TASK OBJECTIVE:
Only the lines from the start of the entries through the line with "### Why the prediction was wrong" are wanted; please output them exactly.

[MATERIAL FOR THE TASK]

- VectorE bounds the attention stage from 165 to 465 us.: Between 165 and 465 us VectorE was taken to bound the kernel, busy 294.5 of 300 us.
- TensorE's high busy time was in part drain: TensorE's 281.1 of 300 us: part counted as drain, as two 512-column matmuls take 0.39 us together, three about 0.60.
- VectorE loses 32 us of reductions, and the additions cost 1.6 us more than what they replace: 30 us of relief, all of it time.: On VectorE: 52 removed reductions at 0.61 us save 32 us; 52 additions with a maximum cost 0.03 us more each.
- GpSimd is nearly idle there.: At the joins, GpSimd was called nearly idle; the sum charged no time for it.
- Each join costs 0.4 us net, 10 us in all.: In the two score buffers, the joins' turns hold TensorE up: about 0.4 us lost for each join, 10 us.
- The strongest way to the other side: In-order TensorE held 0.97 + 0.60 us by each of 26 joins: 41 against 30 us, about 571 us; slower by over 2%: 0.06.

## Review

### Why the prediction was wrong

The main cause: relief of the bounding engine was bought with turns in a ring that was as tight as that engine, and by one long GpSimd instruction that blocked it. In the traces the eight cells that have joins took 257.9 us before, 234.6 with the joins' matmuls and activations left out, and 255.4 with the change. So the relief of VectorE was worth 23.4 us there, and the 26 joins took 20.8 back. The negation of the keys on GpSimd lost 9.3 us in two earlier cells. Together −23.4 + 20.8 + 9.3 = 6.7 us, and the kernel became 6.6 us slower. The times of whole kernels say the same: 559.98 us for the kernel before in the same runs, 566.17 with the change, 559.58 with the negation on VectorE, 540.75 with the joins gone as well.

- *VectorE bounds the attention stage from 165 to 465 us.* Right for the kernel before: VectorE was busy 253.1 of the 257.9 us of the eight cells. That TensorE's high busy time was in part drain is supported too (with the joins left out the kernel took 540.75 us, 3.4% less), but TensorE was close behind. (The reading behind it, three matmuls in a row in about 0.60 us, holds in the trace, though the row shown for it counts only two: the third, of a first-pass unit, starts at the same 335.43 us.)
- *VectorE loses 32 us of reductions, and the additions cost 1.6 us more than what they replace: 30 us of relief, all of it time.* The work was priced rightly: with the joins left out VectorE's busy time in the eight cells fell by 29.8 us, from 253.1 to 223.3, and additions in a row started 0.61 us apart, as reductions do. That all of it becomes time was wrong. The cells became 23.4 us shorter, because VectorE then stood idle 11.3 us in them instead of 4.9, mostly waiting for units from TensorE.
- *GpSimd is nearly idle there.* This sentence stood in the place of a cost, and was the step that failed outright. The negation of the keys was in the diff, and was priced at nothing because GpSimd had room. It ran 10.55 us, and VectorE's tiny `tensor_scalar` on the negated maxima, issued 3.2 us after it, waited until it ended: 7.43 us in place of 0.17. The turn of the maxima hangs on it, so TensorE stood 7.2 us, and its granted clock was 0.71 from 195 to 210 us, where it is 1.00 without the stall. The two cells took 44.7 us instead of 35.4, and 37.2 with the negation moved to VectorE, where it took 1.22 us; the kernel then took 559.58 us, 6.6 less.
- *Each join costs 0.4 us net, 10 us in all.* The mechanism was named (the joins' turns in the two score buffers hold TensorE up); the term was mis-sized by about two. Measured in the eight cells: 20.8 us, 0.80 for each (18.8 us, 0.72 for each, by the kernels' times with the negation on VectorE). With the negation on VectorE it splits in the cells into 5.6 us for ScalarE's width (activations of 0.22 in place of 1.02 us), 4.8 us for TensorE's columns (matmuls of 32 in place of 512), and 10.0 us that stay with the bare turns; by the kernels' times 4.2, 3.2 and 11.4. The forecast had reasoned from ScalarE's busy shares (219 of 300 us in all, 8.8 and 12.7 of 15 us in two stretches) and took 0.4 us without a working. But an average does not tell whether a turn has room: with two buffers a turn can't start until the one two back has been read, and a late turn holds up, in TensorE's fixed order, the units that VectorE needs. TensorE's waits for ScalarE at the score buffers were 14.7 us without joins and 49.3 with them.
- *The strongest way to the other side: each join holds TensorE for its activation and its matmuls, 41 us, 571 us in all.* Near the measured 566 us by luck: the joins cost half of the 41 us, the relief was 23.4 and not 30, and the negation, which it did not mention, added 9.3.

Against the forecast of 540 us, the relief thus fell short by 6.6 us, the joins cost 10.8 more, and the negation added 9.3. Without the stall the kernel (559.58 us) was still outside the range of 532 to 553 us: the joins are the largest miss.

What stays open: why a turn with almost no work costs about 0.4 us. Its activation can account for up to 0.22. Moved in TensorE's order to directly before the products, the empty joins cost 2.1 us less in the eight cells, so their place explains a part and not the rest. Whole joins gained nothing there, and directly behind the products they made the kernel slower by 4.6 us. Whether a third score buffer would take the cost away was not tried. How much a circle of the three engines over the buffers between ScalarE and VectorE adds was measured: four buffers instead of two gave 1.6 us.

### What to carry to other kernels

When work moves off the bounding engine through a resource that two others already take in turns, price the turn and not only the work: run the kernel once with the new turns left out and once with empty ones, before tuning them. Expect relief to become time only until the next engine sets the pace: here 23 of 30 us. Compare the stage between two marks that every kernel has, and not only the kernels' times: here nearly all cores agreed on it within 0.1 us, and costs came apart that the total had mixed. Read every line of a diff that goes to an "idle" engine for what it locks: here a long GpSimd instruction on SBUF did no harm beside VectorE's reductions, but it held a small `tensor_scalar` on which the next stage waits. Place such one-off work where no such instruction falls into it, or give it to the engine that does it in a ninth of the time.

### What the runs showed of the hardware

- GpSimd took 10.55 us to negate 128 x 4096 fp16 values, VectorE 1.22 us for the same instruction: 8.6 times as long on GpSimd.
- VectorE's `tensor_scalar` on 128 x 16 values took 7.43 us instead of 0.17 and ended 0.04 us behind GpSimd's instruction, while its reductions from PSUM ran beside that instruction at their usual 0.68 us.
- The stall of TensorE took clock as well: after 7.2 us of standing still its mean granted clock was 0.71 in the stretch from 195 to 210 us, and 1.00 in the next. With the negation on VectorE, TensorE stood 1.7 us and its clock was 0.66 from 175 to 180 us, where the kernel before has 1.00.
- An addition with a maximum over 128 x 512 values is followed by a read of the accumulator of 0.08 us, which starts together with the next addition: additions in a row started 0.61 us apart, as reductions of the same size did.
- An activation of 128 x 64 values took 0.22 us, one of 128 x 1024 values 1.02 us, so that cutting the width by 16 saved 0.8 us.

[/MATERIAL FOR THE TASK]

WRITTEN SOLUTION:
- VectorE bounds the attention stage from 165 to 465 us.: Between 165 and 465 us VectorE was taken to bound the kernel, busy 294.5 of 300 us.
- TensorE's high busy time was in part drain: TensorE's 281.1 of 300 us: part counted as drain, as two 512-column matmuls take 0.39 us together, three about 0.60.
- VectorE loses 32 us of reductions, and the additions cost 1.6 us more than what they replace: 30 us of relief, all of it time.: On VectorE: 52 removed reductions at 0.61 us save 32 us; 52 additions with a maximum cost 0.03 us more each.
- GpSimd is nearly idle there.: At the joins, GpSimd was called nearly idle; the sum charged no time for it.
- Each join costs 0.4 us net, 10 us in all.: In the two score buffers, the joins' turns hold TensorE up: about 0.4 us lost for each join, 10 us.
- The strongest way to the other side: In-order TensorE held 0.97 + 0.60 us by each of 26 joins: 41 against 30 us, about 571 us; slower by over 2%: 0.06.

## Review

### Why the prediction was wrong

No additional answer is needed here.